» Work task
Scan the listing and work out how many lines contain the word "than". Nothing but the number should be given.

» Information
··········

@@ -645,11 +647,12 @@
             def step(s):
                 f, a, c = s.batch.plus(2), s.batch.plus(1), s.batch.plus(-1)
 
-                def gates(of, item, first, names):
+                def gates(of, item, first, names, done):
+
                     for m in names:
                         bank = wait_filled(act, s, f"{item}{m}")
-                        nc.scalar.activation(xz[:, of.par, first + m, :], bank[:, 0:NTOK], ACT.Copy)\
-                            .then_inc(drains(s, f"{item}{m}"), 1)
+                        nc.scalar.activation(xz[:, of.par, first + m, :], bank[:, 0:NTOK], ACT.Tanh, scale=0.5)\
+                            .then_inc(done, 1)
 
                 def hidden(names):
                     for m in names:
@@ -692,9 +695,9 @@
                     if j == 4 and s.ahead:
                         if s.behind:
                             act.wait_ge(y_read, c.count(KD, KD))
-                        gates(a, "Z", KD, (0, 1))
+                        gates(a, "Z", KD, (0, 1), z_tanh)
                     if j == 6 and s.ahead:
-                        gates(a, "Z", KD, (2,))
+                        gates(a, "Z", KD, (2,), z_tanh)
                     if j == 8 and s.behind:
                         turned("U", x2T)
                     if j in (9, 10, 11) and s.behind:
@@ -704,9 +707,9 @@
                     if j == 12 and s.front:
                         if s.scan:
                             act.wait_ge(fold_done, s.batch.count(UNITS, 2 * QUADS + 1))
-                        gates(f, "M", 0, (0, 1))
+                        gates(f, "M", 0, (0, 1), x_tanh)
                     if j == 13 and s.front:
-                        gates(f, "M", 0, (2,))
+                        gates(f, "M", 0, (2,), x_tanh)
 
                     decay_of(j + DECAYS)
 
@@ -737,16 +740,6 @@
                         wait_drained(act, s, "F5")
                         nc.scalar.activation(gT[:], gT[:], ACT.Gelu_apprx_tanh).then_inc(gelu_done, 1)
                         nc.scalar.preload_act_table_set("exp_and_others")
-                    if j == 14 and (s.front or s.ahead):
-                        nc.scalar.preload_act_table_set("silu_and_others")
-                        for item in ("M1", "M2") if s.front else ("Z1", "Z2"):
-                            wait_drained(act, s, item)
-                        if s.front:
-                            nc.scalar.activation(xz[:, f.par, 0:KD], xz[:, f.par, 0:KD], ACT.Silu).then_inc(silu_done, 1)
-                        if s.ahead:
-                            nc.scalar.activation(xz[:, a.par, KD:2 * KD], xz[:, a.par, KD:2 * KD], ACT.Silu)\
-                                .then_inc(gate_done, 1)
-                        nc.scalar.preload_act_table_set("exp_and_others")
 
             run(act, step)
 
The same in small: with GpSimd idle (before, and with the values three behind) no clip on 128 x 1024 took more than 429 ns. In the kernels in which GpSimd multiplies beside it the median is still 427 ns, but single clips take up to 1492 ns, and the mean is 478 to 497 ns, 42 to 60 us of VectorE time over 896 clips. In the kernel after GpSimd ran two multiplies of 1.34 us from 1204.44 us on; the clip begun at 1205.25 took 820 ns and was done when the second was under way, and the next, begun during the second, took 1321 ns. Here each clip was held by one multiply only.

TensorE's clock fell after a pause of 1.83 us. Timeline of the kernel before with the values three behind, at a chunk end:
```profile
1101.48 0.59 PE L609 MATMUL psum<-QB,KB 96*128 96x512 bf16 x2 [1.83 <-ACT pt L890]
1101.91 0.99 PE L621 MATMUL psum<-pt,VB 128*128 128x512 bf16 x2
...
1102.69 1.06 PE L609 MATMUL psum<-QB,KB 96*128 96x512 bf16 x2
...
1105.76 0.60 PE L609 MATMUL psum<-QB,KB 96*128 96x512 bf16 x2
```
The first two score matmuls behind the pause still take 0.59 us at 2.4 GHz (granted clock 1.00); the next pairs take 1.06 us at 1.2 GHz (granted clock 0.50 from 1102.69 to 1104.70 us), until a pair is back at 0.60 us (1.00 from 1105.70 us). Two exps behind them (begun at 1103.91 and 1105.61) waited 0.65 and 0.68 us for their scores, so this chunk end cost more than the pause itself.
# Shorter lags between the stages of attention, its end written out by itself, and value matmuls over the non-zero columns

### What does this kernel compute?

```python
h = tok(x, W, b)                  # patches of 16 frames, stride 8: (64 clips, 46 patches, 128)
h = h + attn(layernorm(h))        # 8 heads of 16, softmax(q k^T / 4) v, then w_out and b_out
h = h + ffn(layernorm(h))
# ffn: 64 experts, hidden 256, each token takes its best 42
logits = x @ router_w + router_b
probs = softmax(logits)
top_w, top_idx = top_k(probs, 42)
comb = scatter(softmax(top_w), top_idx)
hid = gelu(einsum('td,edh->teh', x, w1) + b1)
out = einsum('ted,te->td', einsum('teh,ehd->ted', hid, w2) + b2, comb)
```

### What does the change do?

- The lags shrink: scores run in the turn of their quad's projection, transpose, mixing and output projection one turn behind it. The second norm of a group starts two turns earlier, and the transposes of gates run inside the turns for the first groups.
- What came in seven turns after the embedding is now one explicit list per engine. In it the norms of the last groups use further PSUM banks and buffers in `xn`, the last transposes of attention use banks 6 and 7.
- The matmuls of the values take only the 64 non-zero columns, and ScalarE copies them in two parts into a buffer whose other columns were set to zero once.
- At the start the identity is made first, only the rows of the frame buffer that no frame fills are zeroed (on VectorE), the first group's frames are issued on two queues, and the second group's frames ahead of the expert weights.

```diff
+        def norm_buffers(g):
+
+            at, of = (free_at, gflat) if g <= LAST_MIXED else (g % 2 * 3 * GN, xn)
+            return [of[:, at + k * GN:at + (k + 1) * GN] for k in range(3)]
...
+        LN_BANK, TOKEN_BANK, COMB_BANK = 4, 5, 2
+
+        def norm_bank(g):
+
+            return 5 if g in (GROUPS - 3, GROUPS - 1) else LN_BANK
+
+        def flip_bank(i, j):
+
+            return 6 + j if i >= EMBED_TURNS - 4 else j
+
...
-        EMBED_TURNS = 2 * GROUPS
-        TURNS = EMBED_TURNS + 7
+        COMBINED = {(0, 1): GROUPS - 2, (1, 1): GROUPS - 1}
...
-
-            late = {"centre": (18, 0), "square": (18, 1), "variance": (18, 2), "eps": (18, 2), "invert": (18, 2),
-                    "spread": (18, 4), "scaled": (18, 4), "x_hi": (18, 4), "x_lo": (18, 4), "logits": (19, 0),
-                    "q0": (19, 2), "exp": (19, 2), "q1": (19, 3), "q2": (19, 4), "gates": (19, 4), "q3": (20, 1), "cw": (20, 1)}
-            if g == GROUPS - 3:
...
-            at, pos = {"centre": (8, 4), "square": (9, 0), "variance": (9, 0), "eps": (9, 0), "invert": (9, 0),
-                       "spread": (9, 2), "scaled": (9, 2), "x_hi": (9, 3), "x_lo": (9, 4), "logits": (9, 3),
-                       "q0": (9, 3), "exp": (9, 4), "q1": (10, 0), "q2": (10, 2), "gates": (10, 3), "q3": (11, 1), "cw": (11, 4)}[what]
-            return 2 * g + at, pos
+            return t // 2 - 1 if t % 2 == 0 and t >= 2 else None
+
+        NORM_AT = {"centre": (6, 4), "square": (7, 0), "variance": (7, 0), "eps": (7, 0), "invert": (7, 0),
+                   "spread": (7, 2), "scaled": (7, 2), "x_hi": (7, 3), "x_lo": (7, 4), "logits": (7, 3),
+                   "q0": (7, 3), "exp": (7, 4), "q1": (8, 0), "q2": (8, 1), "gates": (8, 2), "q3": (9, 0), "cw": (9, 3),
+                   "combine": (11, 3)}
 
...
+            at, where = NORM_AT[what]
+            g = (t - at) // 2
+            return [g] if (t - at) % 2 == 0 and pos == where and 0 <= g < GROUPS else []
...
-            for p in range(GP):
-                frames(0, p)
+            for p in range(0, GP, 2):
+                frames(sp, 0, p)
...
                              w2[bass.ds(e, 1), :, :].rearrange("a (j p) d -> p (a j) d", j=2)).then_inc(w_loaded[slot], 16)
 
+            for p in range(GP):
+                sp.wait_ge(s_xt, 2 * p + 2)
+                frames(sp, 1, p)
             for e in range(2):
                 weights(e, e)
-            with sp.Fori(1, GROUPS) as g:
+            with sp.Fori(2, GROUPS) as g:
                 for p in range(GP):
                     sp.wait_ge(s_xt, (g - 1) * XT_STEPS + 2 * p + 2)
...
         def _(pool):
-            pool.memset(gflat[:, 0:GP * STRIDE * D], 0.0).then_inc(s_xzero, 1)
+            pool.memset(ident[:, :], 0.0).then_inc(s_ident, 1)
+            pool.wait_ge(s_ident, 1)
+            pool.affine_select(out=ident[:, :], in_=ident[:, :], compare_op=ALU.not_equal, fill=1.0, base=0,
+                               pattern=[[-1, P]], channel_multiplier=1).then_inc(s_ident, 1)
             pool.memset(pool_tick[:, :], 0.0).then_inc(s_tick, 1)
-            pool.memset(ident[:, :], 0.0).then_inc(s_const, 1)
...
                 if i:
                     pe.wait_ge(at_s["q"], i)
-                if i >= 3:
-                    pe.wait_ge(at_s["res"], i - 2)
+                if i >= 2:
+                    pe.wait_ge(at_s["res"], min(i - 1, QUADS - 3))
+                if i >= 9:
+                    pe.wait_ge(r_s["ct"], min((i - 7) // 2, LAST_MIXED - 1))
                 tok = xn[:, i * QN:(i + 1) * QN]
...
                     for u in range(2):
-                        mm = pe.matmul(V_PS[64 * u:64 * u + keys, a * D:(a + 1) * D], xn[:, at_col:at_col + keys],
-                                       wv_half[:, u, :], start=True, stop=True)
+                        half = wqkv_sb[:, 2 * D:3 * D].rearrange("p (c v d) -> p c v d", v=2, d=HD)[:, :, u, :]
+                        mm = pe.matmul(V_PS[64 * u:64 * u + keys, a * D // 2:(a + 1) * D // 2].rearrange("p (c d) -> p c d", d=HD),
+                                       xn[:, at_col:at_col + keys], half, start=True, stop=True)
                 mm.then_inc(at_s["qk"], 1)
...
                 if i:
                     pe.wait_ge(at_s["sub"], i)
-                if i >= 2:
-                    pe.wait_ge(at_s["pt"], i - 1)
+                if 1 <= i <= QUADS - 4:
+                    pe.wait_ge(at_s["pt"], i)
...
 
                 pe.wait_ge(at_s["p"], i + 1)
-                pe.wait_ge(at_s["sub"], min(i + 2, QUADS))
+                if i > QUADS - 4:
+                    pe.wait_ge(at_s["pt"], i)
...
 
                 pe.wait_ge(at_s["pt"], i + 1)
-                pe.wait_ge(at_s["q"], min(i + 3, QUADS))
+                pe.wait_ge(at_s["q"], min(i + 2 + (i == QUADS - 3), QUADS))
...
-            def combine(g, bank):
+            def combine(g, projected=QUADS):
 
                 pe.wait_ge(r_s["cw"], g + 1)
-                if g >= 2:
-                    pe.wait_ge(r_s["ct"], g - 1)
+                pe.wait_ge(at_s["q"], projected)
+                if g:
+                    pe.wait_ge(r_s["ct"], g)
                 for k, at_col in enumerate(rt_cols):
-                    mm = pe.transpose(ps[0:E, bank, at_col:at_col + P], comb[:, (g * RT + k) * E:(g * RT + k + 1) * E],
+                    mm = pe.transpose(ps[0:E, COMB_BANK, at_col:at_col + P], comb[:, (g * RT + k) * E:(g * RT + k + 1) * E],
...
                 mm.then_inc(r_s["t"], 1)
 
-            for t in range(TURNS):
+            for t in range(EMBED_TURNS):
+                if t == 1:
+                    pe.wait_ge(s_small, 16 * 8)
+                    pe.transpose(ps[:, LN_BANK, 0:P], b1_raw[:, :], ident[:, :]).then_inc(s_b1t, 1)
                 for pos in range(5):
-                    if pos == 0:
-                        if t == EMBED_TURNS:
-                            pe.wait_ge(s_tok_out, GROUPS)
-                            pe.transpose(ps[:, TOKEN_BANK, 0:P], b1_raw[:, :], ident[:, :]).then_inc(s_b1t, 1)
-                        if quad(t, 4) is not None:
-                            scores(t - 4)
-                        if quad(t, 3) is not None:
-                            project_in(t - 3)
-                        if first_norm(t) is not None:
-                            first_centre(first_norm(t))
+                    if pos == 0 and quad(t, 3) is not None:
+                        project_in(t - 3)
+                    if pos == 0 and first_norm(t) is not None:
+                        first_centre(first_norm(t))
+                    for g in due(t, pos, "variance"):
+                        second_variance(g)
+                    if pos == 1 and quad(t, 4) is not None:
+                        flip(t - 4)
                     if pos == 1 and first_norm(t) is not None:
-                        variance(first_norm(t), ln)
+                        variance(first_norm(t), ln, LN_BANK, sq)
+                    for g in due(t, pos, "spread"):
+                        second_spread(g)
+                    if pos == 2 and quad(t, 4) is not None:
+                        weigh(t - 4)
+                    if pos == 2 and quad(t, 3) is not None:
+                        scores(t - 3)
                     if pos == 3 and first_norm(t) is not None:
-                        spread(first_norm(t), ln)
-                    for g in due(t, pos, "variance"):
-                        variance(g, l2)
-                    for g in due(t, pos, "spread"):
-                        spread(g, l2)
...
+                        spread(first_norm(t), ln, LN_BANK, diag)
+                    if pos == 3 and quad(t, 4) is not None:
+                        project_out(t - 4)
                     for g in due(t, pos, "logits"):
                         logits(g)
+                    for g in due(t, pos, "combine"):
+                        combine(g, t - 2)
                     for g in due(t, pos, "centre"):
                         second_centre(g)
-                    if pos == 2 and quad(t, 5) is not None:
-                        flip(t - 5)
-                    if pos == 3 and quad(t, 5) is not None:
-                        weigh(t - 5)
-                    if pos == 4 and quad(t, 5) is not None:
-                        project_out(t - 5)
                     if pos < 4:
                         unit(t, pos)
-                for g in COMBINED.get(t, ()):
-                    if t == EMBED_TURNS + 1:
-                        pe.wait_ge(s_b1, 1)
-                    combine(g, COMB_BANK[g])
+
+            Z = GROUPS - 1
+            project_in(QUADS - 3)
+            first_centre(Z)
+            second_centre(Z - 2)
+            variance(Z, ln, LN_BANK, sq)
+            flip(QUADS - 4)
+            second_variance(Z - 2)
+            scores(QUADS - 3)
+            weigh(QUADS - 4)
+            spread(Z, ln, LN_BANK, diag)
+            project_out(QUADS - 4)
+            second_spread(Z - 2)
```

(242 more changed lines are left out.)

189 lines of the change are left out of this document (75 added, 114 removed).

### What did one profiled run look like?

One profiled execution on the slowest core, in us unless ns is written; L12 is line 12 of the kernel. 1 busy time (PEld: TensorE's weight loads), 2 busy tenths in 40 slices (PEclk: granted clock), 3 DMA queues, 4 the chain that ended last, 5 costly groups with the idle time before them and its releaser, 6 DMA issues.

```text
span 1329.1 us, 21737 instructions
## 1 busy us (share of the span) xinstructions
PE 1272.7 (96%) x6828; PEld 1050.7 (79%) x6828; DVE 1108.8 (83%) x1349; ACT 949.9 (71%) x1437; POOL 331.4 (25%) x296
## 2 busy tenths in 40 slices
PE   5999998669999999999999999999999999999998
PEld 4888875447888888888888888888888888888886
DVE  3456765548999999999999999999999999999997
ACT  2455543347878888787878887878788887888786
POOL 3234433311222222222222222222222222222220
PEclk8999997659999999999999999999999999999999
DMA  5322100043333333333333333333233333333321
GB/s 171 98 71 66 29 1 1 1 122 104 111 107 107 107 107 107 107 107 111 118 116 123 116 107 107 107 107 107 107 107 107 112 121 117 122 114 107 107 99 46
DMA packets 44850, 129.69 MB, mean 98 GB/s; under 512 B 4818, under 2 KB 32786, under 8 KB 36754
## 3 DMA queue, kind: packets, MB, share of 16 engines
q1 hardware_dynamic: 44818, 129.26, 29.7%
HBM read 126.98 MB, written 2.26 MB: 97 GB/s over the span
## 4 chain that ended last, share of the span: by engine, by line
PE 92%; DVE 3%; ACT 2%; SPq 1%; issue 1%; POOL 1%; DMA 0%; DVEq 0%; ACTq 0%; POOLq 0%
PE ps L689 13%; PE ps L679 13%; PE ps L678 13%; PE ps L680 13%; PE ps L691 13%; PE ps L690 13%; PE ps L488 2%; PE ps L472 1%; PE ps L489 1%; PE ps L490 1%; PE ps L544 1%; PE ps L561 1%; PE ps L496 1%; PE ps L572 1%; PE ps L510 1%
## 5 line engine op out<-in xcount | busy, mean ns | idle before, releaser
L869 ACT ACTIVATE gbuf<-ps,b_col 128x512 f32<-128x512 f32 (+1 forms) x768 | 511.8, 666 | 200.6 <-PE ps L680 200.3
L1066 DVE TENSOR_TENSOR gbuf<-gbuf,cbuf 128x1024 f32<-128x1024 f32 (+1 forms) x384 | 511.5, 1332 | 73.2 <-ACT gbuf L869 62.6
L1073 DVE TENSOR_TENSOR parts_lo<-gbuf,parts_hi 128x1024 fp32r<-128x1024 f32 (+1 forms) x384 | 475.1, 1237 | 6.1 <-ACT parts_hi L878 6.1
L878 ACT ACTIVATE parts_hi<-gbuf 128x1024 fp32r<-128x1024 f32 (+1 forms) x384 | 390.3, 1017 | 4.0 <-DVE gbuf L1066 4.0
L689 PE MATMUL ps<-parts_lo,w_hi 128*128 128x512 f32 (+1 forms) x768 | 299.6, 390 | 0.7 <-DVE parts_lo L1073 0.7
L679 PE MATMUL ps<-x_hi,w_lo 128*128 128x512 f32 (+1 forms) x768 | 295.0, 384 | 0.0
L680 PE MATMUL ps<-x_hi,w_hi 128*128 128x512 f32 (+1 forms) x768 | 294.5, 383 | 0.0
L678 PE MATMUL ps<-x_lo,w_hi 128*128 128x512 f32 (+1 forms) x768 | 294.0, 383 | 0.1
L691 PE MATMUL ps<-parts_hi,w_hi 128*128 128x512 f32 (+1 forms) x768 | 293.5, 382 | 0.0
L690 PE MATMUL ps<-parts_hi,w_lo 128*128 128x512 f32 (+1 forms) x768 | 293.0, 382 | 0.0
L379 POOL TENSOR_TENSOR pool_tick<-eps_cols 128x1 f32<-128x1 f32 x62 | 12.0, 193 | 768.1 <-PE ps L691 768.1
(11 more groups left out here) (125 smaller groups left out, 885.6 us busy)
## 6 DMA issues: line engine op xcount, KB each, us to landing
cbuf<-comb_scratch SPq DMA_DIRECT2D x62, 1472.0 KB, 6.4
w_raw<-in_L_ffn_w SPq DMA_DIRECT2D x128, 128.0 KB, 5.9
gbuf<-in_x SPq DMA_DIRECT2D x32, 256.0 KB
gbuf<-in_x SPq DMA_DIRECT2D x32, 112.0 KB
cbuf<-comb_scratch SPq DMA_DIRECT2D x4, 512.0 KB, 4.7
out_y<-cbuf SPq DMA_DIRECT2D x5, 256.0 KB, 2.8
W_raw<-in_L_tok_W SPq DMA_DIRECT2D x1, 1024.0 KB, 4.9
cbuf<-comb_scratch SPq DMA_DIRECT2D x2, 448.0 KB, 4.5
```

··········

» Solution for this task
2